Я слышу их рой, когда говорю с ней. Я говорю хозяйке, что забыла кое-что ценное, и поскольку я была не лучшим арендатором, то заранее приготовилась дать ей небольшую взятку, – две пятидолларовые купюры, – но, оторвавшись от взбивания матчи, она говорит всего лишь: «Иди забирай». А после этого добавляет: «Нам стоило почаще веселиться вместе» и улыбается, – вот это новости, оказывается, в какой-то момент я была заметной достаточно для того, чтобы захотеть провести со мной время. Еще у нее нет одного зуба.
Я пытаюсь придумать какой-нибудь ответ, пока она роется в ящике с ключами. Мне становится стыдно за то, что я избегала ее всякий раз, когда подходило время очередного платежа; это сколько же разных наркотиков мы могли бы попробовать, – а потом я бы держала ее волосы в уборной. В это время она говорит: «Отстой, что пришлось тебя выселить».
Я поднимаюсь наверх: в комнате только что зашпаклевали и покрасили стены, и из-за еще не просохшей краски цвета экрю на мгновение кажется, что где-то за зарешеченными окнами и кирпичной стеной скрывается солнце. Я закрываю глаза и наслаждаюсь бьющим в ноздри запахом свежей краски и синтетической смолы. Здесь ничего не напоминает обо мне, и это своего рода облегчение.
Я шарю рукой за шкафом и, честно говоря, надеюсь, что картины там не окажется. Но она по-прежнему там, и когда я возвращаю хозяйке ключи, то стараюсь держать холст лицом к себе. В поезде это становится не так-то просто. Несколько пассажиров отрываются от своих телефонов и пристально на меня смотрят, а в углу сидит мужчина, который уставился на картину так, как будто никогда раньше не видел мертвой женщины.

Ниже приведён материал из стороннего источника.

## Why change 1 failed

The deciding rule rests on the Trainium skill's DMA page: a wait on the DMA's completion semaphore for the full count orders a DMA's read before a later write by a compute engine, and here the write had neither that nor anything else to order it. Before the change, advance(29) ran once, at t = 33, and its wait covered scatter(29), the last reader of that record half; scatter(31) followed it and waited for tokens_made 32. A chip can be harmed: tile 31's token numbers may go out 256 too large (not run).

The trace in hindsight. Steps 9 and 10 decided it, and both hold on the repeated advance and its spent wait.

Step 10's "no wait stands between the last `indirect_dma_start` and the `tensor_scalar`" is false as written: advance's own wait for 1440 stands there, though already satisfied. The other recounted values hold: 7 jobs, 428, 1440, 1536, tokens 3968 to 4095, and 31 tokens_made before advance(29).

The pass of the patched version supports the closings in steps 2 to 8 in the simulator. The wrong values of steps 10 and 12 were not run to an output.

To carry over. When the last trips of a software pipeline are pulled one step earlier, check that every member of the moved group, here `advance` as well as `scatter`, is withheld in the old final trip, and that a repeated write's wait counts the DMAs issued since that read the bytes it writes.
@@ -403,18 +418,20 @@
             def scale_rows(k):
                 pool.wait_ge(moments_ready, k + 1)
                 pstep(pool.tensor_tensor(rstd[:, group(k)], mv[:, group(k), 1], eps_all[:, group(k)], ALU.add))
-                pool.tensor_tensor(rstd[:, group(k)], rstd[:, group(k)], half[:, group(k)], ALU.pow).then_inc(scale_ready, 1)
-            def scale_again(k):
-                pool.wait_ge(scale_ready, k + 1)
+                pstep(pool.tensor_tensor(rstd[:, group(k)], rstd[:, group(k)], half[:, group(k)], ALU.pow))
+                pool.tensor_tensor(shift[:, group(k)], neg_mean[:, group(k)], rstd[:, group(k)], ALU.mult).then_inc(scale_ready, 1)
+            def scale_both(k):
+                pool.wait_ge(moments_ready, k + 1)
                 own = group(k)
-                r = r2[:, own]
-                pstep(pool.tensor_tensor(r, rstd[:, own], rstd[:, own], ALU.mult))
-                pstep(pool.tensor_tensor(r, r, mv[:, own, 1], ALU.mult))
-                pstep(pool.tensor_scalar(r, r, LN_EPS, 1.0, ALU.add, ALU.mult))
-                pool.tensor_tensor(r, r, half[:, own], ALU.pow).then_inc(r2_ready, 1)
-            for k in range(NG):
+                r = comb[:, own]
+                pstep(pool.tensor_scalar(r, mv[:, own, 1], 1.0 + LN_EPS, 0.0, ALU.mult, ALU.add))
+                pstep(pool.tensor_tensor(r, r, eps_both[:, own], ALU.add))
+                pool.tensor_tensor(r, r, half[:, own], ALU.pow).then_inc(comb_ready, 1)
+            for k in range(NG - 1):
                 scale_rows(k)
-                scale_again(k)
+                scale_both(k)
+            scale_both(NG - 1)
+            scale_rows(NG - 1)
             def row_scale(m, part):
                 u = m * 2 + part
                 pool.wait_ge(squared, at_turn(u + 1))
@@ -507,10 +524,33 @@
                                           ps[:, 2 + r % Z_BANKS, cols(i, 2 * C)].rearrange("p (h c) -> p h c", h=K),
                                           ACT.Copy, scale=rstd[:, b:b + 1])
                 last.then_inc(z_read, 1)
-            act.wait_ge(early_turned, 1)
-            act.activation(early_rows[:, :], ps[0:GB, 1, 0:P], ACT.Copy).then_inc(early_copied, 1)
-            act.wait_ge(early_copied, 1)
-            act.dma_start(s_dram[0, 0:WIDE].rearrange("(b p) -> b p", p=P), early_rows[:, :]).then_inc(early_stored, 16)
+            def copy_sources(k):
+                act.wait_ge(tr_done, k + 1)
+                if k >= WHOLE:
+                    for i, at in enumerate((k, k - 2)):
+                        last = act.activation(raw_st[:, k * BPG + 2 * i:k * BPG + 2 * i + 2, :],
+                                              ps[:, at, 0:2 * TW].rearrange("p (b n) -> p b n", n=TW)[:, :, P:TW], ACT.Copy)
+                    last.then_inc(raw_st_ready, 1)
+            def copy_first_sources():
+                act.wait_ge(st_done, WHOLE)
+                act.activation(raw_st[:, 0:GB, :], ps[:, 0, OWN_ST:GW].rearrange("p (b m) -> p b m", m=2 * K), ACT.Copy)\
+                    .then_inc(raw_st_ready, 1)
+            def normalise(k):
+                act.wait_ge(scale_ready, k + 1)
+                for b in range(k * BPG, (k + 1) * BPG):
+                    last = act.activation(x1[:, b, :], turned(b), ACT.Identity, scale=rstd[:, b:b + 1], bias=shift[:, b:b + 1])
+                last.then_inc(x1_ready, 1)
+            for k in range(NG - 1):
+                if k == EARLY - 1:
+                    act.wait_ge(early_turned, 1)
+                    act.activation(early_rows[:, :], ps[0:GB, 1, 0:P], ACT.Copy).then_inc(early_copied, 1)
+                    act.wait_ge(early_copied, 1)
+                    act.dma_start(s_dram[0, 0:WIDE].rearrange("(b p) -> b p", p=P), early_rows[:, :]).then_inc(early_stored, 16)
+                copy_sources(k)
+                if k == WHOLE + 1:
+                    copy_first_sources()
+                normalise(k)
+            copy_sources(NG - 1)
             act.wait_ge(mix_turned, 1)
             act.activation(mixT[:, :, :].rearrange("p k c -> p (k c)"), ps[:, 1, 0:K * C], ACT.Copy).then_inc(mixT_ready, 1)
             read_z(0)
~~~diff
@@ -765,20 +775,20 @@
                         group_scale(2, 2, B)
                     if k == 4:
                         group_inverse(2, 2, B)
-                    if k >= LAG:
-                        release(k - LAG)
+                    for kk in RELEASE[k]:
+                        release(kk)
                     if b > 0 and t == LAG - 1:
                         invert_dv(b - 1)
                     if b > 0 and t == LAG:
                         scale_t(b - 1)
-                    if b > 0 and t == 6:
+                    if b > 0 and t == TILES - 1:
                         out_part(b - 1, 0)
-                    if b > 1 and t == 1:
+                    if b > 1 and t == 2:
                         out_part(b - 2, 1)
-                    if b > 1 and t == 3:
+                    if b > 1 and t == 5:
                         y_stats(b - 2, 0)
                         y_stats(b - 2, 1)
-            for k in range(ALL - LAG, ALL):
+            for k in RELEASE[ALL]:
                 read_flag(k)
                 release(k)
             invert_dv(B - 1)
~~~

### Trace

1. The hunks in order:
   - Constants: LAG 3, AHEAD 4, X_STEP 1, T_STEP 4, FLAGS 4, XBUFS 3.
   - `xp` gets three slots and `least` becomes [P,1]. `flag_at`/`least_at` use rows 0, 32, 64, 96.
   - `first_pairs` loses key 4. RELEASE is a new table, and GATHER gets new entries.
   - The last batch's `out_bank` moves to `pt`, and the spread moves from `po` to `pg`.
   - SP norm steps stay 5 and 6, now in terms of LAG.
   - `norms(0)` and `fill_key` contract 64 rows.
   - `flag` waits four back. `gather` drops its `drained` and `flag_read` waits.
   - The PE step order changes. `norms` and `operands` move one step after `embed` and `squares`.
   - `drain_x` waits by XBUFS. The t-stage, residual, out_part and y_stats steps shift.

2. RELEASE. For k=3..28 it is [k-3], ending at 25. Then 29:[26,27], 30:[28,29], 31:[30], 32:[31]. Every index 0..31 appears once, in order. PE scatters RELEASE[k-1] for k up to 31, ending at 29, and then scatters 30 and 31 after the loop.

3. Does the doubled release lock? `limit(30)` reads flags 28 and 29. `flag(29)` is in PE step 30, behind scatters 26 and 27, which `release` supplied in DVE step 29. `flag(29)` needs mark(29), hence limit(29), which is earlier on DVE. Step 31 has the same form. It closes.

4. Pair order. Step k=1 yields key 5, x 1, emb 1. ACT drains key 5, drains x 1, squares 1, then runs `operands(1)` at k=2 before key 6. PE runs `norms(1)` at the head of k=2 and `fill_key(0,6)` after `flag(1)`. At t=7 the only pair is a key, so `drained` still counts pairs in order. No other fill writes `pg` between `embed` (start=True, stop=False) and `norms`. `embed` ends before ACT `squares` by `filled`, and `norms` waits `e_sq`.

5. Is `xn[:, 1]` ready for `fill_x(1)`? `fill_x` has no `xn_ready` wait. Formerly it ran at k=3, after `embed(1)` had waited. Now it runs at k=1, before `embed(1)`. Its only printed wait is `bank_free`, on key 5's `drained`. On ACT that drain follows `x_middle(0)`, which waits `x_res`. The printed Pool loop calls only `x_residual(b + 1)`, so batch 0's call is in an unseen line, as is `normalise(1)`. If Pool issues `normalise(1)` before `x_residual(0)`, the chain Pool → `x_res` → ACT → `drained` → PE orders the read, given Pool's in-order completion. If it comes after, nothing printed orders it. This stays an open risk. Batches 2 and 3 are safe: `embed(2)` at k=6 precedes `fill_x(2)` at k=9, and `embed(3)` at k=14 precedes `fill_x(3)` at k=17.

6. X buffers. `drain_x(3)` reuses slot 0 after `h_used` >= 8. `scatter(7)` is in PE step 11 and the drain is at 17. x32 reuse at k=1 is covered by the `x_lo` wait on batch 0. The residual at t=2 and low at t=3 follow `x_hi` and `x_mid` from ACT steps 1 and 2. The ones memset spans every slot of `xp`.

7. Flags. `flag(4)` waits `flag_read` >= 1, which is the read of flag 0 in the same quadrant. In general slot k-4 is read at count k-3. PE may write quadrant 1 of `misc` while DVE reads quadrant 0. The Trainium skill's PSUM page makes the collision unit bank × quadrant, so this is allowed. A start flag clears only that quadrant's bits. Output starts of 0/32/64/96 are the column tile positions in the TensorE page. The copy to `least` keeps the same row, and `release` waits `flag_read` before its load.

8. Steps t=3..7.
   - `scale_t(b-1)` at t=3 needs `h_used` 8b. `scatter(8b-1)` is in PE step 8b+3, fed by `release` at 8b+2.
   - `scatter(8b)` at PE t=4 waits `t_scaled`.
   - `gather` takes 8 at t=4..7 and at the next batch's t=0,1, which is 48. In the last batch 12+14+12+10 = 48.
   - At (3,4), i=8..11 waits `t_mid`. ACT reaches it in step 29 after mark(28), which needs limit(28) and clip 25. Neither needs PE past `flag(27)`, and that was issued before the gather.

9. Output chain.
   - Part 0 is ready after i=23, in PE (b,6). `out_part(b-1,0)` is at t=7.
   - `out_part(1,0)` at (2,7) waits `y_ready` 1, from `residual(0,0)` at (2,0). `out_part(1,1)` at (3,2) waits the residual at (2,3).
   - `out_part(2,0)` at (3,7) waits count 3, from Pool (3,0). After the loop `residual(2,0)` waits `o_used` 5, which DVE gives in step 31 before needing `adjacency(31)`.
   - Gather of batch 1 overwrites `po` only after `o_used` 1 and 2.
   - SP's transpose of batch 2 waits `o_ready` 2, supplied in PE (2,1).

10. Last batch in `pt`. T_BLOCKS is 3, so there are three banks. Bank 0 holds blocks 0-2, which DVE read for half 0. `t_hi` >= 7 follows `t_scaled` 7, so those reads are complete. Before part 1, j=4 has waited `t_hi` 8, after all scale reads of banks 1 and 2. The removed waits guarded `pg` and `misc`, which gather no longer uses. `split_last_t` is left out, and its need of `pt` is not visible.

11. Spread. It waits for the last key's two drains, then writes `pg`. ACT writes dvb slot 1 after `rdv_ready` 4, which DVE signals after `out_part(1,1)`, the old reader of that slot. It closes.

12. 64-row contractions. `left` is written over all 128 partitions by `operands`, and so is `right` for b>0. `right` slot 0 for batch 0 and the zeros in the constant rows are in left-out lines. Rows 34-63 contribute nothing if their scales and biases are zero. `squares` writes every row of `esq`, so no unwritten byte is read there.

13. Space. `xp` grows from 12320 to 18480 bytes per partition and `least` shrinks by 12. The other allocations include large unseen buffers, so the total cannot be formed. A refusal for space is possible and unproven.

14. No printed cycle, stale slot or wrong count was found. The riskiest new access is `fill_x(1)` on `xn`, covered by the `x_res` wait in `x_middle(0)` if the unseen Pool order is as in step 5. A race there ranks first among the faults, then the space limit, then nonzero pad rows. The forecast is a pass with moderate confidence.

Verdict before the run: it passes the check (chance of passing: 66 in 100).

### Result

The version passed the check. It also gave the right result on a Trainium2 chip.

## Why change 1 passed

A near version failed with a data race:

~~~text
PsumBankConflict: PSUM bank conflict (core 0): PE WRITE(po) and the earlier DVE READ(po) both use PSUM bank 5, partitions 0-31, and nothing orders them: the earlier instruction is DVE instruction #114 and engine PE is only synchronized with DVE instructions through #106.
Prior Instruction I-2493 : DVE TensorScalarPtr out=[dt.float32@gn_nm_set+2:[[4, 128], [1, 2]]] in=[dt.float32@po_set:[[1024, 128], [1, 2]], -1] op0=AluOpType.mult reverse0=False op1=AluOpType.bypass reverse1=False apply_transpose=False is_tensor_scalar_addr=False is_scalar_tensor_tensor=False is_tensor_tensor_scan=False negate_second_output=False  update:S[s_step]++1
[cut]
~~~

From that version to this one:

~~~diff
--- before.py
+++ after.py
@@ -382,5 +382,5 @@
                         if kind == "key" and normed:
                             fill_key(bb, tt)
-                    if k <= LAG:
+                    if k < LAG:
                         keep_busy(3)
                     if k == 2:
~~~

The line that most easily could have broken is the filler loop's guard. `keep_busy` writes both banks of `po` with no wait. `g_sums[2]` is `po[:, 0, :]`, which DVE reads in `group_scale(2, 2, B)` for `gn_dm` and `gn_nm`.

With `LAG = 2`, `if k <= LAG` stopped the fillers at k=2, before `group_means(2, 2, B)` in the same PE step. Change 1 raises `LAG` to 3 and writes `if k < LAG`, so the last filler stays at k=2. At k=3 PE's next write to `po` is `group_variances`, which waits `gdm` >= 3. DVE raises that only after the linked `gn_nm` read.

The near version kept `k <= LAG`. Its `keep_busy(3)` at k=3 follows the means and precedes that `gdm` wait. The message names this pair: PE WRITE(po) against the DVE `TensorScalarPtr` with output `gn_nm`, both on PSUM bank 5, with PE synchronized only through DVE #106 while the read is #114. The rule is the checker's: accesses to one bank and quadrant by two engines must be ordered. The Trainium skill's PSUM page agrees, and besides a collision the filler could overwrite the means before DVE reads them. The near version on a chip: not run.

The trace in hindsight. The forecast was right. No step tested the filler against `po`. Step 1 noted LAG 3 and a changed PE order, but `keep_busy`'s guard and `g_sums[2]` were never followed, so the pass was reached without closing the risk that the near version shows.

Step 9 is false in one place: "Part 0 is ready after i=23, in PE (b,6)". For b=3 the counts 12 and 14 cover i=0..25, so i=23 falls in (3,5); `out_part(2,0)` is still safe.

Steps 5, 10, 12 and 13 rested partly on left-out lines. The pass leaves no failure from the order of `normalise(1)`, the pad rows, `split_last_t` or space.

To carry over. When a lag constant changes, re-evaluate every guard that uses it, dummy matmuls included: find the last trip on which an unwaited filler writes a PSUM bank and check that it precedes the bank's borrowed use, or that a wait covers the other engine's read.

Домой я возвращаюсь уже ближе к вечеру. Акила заперлась в своей комнате с корейской дорамой. Ребекка не спит; на полу лежит влажный от пота коврик для йоги. Она выходит из ванной с рулоном фольги, смотрит на мою картину, но никак ее не комментирует – только спрашивает, не могу ли я помочь ей покрасить волосы.
Когда я начинаю наносить краску, она поправляет полотенце на шее и смотрит на себя в зеркало с таким пренебрежением, что мне кажется, будто я не должна этого видеть. Наши взгляды пересекаются в зеркале, и я не отвожу глаза, хотя прямой зрительный контакт может очень быстро стать недружелюбным. На любой другой женщине потрепанная махровая накидка и ирокез из фольги выглядели бы знакомо и располагающе, но Ребекка в них смотрится устрашающе.
Я прошу ее опуститься на колени, наклоняю ее голову над ванной и придерживаю за шею. Она прикрывает лицо полотенцем, и я смываю краску; блондинка превращается в брюнетку. Черный делает ее бледнее, и смотрится это так, словно возрастная актриса решила сыграть роль Белоснежки.
Ребекка смотрит на себя в зеркало и улыбается, а затем исчезает в своей комнате и выходит одетая во все черное. Она спрашивает, есть ли у меня планы на вечер, хотя, разумеется, это не то чтобы вопрос. Мы выходим на улицу, где зло алеет закат.
Мы молча садимся в машину. Ребекка переключает радио на АМ-волну, где сонный голос рассказывает об акустике подводных лодок, подробно описывая, как звуковые волны проходят сквозь толщу воды и заменяют капитану зрение. Она открывает окно и распускает волосы, и к тому моменту, когда мы заезжаем на небольшую круглосуточную парковку, в небе уже зажигаются звезды. После того, как она зашнуровывает ботинки и вставляет в хрящик уха три гвоздика – сердце, кулак и звезду Давида, – мы минуем склад боеприпасов и едва освещенную стоянку школьных автобусов, пробираемся сквозь мокрые от дождя деревья и оказываемся на поле, где на сцене стоят трое патлатых мужиков.